De Nova Iorque para Lisboa à boleia da improvisação
Invocar Miles Davis para lembrar que as notas a tocar são aquelas que não estão na partitura é dizer uma lapalissada aos amantes de jazz. Mas não é uma invocação descabida quando se trata de lembrar que o Jazz em Agosto está de volta, entre 31 de julho e 9 de agosto, na Gulbenkian, em Lisboa. Um festival que continua na demanda do que está fora da partitura, que não se esconde atrás do óbvio. Antes celebra a criatividade e a diversidade deste género musical.
Em 2026, o festival mantém a estrutura da edição anterior, com catorze concertos que se dividem entre o Grande Auditório, o Anfiteatro ao Ar Livre e o Auditório 2. A natureza de cada espaço define o tipo de proposta: os concertos no Auditório 2 assumem um caráter mais experimental, os do Anfiteatro Ar Livre dirigem-se a um público mais alargado e o Grande Auditório acolhe apenas um concerto, que abre o Jazz em Agosto. Falamos do pianista alemão Joachim Kühn que, aos 82 anos, se apresenta num solo. Momento muito aguardado nesta 42ª edição. Pelo seu estilo, muito pessoal, e pelo facto de raramente dar concertos a solo, por sua própria imposição.
Já de janela aberta para o primeiro fim de semana do festival, apresentam-se o duo lisboeta de David Maranha e Rodrigo Amado, o quarteto nova-iorquino Canyon, com Sylvie Courvoisier, Lester St. Louis, Joe Morris e Jerome Deupree, a performance de voz e contrabaixo de Fred Moten e Brandon Lopez, e o quarteto Shardik, da constelação de John Zorn.

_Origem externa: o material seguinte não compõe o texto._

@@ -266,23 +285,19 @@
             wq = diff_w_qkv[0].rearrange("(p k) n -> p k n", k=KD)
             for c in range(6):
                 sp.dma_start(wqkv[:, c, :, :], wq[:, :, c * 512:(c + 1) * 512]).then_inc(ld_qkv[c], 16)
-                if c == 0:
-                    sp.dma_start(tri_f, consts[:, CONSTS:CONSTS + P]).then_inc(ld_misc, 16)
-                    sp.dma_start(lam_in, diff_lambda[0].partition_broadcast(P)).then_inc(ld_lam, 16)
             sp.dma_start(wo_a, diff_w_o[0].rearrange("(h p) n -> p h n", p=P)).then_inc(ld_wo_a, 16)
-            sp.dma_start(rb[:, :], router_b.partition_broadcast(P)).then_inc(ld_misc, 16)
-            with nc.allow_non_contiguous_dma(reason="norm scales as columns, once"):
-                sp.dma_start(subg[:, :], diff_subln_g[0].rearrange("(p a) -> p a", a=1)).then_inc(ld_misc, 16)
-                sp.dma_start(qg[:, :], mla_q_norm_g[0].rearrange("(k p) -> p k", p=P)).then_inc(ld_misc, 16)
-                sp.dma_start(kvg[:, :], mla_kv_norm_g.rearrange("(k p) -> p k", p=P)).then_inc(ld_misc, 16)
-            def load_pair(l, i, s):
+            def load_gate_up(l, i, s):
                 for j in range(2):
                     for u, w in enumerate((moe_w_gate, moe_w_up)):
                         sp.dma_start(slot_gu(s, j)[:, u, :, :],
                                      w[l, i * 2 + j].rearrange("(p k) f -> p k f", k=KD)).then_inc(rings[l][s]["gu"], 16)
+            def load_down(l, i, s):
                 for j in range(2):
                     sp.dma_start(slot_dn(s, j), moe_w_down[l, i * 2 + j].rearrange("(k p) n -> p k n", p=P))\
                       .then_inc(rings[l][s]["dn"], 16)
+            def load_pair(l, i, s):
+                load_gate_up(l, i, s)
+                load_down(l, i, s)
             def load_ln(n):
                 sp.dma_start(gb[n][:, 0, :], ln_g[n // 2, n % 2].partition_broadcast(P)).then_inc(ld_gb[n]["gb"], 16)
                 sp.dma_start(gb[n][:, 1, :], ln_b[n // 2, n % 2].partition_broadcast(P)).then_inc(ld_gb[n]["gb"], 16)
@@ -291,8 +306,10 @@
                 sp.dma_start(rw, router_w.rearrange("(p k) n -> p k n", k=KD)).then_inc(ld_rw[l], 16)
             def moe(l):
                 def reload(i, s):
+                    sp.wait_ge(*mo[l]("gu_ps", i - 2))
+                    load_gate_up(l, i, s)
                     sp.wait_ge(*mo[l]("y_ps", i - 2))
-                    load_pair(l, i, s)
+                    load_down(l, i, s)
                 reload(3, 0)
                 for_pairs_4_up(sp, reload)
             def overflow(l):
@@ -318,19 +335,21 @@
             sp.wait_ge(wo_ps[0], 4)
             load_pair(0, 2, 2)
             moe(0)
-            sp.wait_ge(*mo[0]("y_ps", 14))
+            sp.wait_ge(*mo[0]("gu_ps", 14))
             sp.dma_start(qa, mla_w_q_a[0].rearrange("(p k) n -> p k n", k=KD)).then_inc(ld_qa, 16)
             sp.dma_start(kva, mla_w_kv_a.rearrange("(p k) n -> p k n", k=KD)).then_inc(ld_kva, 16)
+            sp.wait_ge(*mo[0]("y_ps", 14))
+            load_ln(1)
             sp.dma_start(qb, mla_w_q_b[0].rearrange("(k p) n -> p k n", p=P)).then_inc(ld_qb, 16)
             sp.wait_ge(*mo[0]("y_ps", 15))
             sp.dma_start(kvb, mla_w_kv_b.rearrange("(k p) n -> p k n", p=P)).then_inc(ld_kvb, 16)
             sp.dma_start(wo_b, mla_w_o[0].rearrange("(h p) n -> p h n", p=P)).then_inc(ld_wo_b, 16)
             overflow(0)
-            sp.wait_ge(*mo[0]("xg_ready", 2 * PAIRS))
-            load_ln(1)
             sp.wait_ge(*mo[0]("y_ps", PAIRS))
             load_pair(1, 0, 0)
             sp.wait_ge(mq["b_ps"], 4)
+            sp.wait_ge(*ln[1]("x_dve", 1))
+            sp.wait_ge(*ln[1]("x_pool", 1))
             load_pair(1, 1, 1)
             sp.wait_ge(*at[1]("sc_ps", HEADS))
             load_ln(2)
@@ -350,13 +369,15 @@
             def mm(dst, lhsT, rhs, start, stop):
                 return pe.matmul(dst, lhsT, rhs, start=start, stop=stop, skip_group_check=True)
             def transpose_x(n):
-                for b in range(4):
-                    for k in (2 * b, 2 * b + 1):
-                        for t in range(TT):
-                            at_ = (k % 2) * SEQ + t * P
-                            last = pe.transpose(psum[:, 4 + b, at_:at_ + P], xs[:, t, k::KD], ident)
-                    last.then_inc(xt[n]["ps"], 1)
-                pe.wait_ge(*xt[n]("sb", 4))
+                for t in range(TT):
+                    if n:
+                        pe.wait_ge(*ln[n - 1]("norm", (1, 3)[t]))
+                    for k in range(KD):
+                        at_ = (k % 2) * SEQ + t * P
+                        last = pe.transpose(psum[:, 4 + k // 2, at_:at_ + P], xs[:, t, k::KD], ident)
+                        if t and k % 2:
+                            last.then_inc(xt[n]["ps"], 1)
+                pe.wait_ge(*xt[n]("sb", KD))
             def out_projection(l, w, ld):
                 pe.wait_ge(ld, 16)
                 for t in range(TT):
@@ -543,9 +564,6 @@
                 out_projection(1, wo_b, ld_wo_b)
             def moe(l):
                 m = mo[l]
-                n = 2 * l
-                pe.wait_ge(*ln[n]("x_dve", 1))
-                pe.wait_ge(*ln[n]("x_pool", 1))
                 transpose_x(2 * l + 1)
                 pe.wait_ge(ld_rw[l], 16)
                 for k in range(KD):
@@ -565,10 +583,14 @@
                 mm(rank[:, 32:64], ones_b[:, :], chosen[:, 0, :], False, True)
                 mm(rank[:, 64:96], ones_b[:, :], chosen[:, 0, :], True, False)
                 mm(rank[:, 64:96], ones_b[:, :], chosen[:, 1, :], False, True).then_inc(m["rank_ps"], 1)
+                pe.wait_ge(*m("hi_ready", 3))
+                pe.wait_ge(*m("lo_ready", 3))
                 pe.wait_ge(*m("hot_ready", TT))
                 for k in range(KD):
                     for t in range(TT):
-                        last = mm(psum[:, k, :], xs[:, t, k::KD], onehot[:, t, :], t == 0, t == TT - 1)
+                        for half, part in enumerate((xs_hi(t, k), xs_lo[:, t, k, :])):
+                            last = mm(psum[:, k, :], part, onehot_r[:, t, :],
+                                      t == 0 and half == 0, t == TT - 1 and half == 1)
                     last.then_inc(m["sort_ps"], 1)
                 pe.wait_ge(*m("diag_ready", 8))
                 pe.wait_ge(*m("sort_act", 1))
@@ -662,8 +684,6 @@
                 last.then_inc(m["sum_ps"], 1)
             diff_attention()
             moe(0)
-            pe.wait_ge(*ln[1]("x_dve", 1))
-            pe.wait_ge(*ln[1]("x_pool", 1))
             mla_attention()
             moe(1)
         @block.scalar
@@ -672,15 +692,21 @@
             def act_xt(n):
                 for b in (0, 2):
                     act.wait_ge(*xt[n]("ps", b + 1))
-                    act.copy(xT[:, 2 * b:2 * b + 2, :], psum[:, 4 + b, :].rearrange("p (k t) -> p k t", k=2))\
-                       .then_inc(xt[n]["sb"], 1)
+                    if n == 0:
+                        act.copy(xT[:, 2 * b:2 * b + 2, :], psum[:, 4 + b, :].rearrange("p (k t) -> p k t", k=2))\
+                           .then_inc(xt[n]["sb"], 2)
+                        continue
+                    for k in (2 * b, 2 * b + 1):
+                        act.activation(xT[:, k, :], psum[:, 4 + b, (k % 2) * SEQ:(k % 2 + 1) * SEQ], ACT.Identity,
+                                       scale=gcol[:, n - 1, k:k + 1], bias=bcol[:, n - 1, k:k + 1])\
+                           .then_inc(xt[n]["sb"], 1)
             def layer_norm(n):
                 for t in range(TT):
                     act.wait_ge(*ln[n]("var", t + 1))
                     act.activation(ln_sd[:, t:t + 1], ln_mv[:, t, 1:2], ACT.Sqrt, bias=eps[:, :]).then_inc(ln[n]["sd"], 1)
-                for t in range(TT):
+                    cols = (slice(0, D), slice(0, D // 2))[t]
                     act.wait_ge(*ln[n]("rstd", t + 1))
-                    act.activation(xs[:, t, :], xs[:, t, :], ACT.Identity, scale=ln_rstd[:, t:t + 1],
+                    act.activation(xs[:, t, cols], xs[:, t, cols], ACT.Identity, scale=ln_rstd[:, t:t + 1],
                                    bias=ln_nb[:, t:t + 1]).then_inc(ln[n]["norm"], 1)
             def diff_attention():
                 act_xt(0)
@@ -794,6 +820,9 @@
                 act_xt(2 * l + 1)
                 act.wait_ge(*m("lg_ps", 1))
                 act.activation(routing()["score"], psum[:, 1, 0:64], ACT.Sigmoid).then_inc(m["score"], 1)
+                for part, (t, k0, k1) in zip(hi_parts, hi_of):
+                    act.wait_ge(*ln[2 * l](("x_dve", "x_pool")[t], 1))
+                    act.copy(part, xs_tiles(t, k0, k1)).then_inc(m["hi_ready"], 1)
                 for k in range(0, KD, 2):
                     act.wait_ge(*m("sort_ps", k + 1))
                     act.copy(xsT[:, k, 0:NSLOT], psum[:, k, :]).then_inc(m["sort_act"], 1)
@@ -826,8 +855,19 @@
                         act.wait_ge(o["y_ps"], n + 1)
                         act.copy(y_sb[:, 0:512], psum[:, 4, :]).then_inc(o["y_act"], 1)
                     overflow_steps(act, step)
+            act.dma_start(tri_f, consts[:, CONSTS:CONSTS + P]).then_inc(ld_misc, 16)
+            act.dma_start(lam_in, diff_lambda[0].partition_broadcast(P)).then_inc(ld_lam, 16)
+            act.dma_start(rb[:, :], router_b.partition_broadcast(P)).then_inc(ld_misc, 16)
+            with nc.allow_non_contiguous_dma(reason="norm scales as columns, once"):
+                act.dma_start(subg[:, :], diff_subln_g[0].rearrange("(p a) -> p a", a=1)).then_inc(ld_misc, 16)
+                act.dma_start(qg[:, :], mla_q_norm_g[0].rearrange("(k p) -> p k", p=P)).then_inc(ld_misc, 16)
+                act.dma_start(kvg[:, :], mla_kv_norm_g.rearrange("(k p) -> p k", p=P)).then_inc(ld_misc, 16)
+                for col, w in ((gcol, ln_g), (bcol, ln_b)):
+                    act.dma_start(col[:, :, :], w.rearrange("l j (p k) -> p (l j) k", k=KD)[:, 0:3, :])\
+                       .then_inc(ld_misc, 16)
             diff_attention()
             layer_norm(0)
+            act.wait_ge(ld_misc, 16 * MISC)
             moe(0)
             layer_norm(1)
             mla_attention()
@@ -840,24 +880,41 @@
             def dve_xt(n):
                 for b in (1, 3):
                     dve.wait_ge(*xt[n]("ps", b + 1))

Entre segunda e sexta-feira, a diversidade estética continua a marcar presença. Destaque para o Lisbon Underground Music Ensemble (LUME), que interpreta novo repertório. Para o grupo pan-europeu The Sleep Of Reason Produces Monsters (TSORPM), onde brilham o trompetista italiano Gabriele Mitelli, a saxofonista dinamarquesa Mette Rasmussen, a turntablist britânica Mariam Rezaei e o baterista austríaco Lucas König, mestres da livre improvisação habitada pela manipulação eletrónica. E ainda a canadiana Anna Webber, uma das mais reconhecidas saxofonistas da atualidade, baseada em Nova Iorque. A também compositora apresenta-se em Lisboa com o projeto Shimmer Wince, em quinteto – Adam O’Farrill, trompete, Mariel Roberts, violoncelo, Elias Stemeseder, sintetizador, e Lesley Mo, bateria.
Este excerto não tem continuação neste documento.